Apple si trova al centro di una nuova polemica. Nello specifico, la Commissione Europea ha accusato l’azienda di Cupertino di discriminare gli utenti europei. Il motivo sono le restrizioni di geo-blocking. Quest’ultime, secondo quanto riportato, ostacolerebbero l’accesso equo ai servizi digitali di Apple. L’indagine, condotta dalla Rete di Cooperazione per la Protezione dei Consumatori, in collaborazione con la Commissione, ha rilevato che l’azienda avrebbe limitato l’accesso ai suoi Media Services. Tra cui App Store, iTunes, Apple Music. Apple Books e Podcasts. Violando, in tal modo, il Regolamento europeo sul geo-blocking.
Apple: le critiche riguardo le opzioni di geo-blocking
Secondo le conclusioni dell’indagine, l’azienda di Cupertino impone limitazioni legate alla residenza degli utenti. Quest’ultime restringono l’accesso agli utenti europei in tre principali modalità. In primis, l’accesso ai servizi digitali di Apple varia in base al paese in cui l’account è stato registrato. Ciò rende difficile il cambio di impostazione. Si tratta di una violazione delle normative europee, che mirano a garantire la parità di accesso a tutti i consumatori.
Un secondo problema riguarda i metodi di pagamento. Apple permette di utilizzare solo carte di credito o di debito rilasciate nel paese di registrazione degli account degli utenti. Tale restrizione penalizza chi si trova temporaneamente in un altro paese dell’UE. Nel dettaglio, viene limitata la possibilità di usare carte emesse all’estero e ostacolando l’accesso a servizi che potrebbero comunque essere legittimamente acquistati all’interno dell’Unione.
Infine, gli utenti dell’azienda di Cupertino non possono accedere ad applicazioni disponibili negli app store di altri paesi europei.
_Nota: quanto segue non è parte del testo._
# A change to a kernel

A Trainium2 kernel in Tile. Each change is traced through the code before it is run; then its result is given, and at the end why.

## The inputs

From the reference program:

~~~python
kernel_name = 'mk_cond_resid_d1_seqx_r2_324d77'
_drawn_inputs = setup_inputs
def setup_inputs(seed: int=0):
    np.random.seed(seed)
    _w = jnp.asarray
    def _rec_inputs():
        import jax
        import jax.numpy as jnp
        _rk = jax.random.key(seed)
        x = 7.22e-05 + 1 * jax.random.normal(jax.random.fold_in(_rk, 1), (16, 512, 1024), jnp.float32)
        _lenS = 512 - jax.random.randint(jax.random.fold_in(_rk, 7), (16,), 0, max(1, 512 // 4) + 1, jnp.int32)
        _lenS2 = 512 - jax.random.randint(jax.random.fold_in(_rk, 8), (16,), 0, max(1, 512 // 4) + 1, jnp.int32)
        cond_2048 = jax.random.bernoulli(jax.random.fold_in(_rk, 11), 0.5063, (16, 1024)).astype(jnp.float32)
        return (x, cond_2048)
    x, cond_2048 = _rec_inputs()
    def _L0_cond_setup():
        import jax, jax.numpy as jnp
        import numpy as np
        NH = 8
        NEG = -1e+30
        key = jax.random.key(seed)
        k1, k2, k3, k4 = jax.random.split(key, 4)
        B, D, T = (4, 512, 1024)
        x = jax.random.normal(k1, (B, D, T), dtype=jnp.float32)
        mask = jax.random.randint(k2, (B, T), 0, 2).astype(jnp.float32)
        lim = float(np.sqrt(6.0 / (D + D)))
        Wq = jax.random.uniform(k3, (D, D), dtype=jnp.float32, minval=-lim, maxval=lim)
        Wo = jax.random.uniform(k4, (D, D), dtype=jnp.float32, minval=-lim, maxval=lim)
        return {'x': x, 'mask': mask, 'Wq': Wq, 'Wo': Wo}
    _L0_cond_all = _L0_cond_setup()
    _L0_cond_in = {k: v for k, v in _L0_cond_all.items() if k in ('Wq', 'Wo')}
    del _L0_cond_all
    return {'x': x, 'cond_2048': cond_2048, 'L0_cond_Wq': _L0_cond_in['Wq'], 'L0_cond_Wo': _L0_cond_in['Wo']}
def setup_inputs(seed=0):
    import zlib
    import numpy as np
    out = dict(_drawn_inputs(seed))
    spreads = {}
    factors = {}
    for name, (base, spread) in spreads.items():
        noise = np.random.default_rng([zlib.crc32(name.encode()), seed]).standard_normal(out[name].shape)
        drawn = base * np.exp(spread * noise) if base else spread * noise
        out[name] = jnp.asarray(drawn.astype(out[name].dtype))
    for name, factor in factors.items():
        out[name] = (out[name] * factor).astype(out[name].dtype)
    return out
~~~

Tale limitazione è particolarmente problematica, perché impedisce loro di scaricare app locali mentre si trovano in un paese diverso da quello di registrazione. Limitando così la libertà di accesso ai contenuti digitali in tutta Europa. In risposta, la Commissione Europea ha dato ad Apple un termine di trenta giorni per fornire chiarimenti e proporre modifiche per allinearsi alle normative europee.